When uncontaminated by contact with the lower forms of our civilization, the native is courteous and polite. Even today, changed for the worse as he is declared to be by most authorities, a European could ride or walk alone, unarmed even with a switch, all through the locations of Natal and Zululand, scores of miles away from the house of any white man, and receive nothing but courteous deference from the natives. If he met, as he certainly would, troops of young men, dressed in all their barbaric finery, going to wedding or dance, armed with sticks and shields, full of hot young blood, they would still stand out of the narrow path, giving to the white man the right of way and saluting as he passed. I have thus travelled alone all over South East Africa, among thousands of blacks and never a white man near, and I cannot remember the natives, even if met in scores or hundreds, ever disputing the way for a moment. All over Africa, winding and zigzagging over hill and dale, over grassland and through forest, from kraal to kraal, and tribe to tribe, go the paths of the natives.
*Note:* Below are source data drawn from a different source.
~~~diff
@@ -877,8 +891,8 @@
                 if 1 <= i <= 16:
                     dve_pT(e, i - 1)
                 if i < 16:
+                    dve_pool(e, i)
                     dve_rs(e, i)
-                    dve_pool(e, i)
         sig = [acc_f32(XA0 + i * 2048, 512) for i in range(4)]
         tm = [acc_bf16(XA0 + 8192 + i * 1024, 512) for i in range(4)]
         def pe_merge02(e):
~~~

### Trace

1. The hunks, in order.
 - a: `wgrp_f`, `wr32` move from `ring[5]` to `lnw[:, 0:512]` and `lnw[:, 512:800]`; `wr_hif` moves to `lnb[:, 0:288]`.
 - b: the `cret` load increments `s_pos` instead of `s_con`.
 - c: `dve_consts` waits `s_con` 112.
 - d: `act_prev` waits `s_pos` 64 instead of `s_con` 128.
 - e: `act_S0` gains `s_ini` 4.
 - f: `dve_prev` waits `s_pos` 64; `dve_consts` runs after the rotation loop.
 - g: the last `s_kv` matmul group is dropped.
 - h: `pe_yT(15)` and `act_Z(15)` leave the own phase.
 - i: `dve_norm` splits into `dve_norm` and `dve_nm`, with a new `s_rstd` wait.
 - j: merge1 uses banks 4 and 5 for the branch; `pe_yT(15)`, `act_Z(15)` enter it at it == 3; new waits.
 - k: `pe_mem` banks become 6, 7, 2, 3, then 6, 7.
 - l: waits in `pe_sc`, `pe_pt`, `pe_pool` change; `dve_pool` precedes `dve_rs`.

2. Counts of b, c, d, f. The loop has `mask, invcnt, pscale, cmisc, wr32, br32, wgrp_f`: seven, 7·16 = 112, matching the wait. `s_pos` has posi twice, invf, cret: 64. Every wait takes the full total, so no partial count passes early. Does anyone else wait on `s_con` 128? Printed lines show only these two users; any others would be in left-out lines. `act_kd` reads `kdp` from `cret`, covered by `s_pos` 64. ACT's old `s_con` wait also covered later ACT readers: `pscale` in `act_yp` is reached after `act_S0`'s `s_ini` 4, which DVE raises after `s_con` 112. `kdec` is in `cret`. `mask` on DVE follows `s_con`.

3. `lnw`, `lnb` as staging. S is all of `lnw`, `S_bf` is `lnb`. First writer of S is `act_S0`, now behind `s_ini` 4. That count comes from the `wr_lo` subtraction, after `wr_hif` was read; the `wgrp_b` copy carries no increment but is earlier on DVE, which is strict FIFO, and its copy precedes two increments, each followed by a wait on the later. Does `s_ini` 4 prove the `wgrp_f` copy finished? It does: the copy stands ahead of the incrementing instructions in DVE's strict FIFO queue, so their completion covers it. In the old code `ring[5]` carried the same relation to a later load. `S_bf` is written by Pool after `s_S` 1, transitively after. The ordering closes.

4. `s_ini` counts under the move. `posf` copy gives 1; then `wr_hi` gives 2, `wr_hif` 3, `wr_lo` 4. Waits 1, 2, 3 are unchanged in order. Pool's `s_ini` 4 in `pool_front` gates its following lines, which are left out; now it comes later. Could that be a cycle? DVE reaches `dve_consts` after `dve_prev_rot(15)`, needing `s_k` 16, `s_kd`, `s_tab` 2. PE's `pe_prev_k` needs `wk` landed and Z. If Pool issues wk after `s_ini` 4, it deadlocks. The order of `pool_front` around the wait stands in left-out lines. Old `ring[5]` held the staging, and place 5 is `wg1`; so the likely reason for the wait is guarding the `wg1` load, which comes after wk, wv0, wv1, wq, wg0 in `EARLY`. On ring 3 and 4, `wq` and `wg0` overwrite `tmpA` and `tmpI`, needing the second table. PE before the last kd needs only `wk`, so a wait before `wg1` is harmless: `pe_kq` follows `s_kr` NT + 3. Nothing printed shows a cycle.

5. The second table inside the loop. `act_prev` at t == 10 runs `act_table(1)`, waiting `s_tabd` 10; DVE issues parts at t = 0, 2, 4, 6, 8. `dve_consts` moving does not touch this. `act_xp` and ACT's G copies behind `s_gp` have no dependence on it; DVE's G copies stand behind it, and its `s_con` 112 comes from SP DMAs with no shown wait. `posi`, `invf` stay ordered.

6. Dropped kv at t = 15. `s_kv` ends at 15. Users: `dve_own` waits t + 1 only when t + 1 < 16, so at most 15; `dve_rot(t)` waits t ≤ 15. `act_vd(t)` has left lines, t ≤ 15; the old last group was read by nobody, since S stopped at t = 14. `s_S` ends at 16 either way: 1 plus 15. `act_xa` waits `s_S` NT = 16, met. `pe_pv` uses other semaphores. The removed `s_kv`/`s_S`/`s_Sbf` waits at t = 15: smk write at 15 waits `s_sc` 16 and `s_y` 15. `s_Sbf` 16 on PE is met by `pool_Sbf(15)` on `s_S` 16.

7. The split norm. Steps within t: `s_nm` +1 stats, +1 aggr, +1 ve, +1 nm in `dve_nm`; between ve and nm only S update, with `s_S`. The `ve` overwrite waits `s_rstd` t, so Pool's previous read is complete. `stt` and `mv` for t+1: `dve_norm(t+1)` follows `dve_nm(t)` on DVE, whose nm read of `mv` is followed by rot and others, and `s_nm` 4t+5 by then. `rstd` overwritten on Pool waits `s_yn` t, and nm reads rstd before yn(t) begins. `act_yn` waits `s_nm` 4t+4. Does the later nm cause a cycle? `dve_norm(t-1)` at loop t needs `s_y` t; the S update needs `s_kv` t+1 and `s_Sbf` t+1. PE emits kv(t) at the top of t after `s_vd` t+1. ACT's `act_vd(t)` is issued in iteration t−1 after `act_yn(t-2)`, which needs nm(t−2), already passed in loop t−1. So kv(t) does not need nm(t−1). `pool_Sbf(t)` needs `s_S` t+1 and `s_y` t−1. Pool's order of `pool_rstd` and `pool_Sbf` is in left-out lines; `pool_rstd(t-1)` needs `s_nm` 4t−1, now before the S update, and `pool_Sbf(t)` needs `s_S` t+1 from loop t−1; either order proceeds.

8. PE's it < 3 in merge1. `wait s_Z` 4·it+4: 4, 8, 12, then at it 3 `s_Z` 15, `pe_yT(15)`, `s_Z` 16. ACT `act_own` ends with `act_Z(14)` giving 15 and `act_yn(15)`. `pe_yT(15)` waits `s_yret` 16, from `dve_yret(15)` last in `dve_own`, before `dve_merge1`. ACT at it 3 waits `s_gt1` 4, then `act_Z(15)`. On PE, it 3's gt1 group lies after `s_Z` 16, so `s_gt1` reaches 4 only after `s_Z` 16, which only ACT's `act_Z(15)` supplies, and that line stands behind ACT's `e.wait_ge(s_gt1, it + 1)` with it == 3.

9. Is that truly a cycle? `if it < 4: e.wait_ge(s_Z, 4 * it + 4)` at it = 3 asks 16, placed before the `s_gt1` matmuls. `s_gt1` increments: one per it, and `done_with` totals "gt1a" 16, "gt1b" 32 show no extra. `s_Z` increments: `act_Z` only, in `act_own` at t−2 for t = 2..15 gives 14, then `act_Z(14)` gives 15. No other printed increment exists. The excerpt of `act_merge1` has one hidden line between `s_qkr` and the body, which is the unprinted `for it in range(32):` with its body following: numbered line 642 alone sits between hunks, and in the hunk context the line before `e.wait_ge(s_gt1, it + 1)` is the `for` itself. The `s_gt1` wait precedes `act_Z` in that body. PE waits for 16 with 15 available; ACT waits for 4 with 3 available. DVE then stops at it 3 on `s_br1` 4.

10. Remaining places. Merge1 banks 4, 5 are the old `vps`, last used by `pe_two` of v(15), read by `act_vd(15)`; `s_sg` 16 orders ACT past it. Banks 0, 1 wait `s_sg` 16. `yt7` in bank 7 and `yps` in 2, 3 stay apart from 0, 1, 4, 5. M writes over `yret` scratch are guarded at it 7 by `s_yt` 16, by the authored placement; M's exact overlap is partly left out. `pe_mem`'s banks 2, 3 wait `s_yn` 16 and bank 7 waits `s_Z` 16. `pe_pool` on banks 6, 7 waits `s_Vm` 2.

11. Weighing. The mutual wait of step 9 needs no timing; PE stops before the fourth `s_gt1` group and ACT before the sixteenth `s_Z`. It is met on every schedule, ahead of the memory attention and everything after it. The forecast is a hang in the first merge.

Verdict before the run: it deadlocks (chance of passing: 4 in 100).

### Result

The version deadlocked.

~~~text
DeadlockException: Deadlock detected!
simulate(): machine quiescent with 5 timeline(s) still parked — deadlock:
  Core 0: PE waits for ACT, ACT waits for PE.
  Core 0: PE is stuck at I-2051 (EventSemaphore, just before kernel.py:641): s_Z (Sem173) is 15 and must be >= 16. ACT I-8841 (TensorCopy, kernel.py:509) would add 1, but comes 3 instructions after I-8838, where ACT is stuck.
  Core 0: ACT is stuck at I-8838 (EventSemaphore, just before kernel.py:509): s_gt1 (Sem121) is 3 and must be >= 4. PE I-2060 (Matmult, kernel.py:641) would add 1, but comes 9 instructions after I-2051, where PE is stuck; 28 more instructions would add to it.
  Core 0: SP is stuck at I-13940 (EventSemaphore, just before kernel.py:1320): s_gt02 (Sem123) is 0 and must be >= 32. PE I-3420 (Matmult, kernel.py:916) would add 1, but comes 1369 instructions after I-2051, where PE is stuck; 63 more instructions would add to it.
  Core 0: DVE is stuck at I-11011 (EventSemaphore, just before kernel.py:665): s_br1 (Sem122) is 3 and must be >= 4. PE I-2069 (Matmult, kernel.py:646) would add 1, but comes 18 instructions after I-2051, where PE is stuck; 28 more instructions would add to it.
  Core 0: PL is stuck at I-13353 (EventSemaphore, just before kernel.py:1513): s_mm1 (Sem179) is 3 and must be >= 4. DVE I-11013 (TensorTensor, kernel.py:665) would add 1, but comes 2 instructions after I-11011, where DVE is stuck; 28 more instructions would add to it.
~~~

In these narrow paths worn in the grass by the feet of the passers, you could travel from Natal to Benguela and back again to Mombasa. Only wide enough for one to travel thereon, if opposite parties meet one must give way; cheerfully, courteously, without cringing, often with respectful salute, does the native stand on one side allowing the white man to pass. One accepts it without thought; it is the expected, but if pondered upon it is suggestive of much.
5. Taboo[265]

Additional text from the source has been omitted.